◆ Task instructions:
What lines of the data below hold the string "wscale"? Copy each one.
--- Dataset content Enclosed Below ---
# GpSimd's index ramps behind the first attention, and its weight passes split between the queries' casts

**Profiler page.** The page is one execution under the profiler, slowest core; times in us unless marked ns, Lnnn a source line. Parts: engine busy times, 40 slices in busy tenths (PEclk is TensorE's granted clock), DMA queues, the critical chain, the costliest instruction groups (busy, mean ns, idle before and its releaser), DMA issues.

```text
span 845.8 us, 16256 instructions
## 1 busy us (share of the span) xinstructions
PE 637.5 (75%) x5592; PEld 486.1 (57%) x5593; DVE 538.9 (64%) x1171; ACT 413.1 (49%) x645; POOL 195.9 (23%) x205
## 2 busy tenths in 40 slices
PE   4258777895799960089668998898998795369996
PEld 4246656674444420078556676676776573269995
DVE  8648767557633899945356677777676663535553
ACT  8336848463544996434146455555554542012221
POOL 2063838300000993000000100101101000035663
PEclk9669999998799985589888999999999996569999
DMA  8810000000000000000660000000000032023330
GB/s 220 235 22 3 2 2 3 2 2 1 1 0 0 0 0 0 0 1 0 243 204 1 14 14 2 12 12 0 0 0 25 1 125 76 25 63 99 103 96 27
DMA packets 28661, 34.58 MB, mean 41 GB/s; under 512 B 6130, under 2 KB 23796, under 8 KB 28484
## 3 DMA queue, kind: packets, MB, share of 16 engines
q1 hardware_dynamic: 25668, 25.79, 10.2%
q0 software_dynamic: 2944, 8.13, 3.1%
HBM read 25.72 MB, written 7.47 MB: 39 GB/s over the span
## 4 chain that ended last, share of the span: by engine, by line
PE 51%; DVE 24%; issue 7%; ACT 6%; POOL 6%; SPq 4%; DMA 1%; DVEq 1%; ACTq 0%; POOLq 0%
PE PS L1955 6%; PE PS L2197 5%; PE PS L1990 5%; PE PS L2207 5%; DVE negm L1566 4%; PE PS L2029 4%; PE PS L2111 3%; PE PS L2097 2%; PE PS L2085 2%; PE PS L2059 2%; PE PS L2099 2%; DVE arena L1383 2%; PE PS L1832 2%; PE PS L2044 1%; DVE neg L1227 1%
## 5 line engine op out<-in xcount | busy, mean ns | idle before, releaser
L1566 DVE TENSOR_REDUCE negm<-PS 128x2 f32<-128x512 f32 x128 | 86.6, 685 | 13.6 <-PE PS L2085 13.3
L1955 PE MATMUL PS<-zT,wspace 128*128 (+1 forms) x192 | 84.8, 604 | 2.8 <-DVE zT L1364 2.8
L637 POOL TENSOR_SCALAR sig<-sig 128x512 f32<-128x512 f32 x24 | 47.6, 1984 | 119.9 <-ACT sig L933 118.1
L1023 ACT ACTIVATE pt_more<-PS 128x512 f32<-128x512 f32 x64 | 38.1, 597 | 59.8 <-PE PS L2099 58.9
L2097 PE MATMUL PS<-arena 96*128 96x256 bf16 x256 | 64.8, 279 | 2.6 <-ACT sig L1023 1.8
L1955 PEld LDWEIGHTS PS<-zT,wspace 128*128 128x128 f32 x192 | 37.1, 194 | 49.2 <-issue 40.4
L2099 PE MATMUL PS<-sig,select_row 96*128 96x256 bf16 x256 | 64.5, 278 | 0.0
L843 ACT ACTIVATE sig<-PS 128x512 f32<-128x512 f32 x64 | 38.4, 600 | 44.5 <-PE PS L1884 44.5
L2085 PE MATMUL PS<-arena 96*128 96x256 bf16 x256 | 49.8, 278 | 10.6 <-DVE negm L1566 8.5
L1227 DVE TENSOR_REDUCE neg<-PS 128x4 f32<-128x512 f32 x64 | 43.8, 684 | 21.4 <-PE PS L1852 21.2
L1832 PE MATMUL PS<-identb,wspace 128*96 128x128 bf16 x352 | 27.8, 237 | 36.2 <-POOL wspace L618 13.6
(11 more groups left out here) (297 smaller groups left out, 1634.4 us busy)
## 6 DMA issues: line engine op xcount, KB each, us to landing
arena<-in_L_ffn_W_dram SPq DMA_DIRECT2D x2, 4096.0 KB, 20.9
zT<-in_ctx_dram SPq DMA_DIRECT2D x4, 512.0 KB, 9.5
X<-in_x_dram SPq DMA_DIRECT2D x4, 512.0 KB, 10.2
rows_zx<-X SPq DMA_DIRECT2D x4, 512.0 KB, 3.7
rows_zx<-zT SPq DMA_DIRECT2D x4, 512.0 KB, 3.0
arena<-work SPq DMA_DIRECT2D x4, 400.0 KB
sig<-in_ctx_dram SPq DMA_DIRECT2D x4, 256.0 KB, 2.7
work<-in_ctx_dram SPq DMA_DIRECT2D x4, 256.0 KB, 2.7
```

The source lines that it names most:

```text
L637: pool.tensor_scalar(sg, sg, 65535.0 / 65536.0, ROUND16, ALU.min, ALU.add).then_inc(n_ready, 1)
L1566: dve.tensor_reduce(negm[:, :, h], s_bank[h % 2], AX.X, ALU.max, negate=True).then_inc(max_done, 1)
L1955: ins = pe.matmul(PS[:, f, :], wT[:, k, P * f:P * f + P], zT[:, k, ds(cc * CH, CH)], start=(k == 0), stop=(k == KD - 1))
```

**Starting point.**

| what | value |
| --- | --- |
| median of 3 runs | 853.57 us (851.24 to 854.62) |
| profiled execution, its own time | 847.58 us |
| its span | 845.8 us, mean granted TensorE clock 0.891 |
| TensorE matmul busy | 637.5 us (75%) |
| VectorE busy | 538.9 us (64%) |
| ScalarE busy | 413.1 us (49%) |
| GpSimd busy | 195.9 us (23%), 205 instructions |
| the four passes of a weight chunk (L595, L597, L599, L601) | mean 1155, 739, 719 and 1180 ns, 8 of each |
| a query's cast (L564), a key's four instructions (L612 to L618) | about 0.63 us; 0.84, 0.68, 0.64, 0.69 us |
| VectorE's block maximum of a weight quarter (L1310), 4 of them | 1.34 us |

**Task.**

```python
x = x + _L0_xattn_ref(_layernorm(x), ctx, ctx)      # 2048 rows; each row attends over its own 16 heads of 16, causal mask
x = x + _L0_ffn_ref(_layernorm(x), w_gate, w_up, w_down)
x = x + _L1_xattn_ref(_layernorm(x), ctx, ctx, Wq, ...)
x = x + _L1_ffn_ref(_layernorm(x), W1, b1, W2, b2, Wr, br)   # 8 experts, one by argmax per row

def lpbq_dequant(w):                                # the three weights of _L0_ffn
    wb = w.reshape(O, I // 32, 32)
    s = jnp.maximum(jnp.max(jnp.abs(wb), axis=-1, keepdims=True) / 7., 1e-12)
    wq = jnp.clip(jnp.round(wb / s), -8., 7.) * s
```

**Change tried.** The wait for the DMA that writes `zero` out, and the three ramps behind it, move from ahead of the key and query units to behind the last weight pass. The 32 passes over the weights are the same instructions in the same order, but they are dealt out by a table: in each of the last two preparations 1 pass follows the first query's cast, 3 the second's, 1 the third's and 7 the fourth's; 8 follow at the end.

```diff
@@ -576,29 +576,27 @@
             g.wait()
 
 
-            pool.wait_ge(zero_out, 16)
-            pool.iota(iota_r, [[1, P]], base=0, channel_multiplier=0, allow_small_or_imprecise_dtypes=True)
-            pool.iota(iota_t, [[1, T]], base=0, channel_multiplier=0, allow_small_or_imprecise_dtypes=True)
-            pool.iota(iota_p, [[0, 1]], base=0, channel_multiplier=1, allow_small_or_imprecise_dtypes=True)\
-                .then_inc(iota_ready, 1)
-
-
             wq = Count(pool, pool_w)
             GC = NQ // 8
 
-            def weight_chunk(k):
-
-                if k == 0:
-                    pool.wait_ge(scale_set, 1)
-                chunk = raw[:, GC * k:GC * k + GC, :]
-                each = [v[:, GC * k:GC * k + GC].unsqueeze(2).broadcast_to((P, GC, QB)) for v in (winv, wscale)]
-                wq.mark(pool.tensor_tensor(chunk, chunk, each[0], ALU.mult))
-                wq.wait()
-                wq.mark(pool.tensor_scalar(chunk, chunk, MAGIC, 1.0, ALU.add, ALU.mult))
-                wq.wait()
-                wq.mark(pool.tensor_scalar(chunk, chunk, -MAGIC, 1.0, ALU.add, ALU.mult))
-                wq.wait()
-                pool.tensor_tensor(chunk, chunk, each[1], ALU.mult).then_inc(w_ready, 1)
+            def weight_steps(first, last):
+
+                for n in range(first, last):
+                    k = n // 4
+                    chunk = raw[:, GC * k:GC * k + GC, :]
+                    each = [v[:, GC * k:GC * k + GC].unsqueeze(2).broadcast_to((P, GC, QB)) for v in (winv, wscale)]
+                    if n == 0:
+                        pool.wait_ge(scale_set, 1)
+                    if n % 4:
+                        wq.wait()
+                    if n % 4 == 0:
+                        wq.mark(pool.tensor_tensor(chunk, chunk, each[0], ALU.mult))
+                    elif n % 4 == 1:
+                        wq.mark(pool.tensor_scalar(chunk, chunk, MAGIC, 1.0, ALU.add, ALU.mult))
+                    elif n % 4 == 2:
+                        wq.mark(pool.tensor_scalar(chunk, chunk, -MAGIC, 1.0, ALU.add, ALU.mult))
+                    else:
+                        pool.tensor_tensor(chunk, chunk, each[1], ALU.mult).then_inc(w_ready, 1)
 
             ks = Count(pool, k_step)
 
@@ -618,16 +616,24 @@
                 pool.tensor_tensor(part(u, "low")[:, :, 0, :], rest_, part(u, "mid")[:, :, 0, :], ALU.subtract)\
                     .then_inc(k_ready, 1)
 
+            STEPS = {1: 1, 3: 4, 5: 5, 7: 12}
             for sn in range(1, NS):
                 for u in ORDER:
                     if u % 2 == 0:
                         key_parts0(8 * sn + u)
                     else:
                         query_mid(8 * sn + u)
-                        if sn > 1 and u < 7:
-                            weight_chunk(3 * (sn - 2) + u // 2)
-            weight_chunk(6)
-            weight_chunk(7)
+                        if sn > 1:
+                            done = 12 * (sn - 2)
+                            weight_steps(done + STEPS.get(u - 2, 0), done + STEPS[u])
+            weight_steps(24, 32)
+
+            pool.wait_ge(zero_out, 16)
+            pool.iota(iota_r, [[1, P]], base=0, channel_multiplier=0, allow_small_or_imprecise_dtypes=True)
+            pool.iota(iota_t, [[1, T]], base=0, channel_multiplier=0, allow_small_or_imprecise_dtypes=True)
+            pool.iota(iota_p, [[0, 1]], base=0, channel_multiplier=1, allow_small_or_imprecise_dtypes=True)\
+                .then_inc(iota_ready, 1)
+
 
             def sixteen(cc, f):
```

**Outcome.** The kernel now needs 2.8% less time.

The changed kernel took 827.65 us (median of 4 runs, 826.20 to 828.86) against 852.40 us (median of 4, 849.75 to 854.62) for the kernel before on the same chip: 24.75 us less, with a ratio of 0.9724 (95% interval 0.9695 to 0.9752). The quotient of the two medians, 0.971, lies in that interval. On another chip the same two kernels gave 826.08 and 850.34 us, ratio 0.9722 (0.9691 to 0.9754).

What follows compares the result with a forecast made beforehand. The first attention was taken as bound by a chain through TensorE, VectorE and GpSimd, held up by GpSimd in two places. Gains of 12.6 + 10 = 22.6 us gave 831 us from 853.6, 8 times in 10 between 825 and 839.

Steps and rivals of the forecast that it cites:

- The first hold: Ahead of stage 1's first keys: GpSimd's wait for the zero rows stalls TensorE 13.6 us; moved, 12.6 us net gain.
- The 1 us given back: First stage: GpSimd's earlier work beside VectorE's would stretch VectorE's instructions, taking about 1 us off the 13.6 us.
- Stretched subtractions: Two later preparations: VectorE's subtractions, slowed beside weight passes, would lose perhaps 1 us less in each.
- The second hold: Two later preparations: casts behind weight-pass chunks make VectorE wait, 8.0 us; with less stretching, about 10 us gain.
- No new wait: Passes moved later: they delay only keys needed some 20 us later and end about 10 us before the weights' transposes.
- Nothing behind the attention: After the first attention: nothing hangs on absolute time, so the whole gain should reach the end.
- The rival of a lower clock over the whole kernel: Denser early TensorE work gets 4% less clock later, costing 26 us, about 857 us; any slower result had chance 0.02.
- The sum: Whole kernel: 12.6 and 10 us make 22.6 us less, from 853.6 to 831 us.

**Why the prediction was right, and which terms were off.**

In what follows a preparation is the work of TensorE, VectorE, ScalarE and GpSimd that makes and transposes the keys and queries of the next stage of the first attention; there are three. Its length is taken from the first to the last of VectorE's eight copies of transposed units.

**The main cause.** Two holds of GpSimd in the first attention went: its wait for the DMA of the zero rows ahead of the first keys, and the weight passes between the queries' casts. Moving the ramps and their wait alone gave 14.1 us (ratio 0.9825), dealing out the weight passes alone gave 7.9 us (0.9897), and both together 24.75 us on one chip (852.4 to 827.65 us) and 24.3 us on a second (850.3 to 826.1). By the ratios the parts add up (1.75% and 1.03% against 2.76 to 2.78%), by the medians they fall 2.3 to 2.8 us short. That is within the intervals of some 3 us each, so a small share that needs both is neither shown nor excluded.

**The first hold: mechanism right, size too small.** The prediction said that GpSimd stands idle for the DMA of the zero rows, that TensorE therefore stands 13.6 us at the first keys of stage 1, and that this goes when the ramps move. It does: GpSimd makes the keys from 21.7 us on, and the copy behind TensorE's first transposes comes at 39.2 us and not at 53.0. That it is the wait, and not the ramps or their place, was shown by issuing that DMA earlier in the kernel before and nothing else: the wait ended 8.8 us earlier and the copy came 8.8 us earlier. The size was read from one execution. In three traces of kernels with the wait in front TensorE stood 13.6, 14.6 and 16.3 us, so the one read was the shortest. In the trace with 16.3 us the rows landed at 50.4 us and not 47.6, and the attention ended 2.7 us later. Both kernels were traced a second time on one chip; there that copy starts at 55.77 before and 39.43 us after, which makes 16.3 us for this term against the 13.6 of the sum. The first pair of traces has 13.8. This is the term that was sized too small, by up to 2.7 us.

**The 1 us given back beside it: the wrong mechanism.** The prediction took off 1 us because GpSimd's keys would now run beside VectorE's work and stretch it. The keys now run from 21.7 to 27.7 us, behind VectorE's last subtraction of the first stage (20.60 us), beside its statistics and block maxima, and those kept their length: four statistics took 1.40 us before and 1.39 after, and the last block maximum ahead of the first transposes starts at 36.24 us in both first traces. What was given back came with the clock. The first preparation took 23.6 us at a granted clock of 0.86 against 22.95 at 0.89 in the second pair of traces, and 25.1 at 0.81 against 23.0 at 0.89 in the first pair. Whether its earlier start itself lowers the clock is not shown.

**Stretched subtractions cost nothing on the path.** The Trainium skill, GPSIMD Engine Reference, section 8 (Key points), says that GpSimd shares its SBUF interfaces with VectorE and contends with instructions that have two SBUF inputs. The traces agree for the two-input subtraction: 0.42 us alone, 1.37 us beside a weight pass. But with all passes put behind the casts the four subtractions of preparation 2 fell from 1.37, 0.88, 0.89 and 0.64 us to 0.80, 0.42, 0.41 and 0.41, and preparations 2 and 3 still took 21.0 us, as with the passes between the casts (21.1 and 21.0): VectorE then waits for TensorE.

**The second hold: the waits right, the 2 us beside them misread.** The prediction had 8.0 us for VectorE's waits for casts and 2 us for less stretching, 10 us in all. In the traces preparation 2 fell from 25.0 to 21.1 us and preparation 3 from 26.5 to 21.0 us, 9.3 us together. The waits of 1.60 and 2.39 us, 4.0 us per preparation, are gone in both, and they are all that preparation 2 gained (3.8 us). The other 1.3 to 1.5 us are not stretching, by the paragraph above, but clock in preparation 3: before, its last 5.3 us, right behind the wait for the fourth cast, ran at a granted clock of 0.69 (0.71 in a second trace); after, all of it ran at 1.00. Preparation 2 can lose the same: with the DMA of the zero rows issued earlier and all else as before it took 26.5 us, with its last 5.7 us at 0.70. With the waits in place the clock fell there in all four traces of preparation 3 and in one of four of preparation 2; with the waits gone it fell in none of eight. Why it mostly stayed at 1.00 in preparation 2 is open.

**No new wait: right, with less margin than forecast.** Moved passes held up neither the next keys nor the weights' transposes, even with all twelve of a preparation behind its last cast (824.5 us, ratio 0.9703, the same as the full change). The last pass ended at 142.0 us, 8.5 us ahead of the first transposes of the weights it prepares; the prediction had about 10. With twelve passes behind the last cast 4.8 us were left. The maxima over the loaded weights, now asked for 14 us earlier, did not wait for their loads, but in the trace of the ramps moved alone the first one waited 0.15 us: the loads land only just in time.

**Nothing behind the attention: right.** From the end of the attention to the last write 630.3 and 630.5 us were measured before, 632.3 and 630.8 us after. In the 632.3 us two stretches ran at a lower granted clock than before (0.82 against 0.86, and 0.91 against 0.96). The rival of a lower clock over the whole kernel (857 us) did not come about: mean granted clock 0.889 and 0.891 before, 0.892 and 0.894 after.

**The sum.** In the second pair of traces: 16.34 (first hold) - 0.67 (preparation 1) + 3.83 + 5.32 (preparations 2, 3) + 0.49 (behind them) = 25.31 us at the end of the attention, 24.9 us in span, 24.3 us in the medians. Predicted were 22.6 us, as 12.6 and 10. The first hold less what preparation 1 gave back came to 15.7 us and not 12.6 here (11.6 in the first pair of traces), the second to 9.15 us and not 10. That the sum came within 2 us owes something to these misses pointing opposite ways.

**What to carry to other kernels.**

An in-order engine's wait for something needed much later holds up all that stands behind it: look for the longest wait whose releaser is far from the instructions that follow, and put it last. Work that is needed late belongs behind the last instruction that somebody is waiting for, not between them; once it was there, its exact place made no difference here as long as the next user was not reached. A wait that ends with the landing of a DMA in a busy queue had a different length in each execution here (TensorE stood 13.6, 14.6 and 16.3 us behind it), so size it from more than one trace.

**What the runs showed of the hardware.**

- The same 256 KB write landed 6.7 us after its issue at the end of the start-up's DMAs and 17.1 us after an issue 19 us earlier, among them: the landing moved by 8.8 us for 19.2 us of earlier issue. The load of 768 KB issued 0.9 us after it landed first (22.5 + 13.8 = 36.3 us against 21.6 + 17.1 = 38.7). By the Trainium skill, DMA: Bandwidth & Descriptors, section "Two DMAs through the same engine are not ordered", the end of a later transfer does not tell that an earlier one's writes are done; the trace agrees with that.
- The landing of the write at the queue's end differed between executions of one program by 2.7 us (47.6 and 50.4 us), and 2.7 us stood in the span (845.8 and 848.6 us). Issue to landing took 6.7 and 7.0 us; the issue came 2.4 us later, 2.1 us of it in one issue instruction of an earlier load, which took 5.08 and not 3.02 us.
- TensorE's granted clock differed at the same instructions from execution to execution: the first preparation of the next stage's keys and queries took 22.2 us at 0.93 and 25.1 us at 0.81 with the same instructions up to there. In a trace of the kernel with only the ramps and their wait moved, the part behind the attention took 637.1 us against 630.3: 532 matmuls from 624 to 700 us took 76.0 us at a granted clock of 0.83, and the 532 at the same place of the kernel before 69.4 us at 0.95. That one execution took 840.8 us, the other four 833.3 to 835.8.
--- End of Enclosed Dataset content ---
◆ Result for this task:
-                each = [v[:, GC * k:GC * k + GC].unsqueeze(2).broadcast_to((P, GC, QB)) for v in (winv, wscale)]
+                    each = [v[:, GC * k:GC * k + GC].unsqueeze(2).broadcast_to((P, GC, QB)) for v in (winv, wscale)]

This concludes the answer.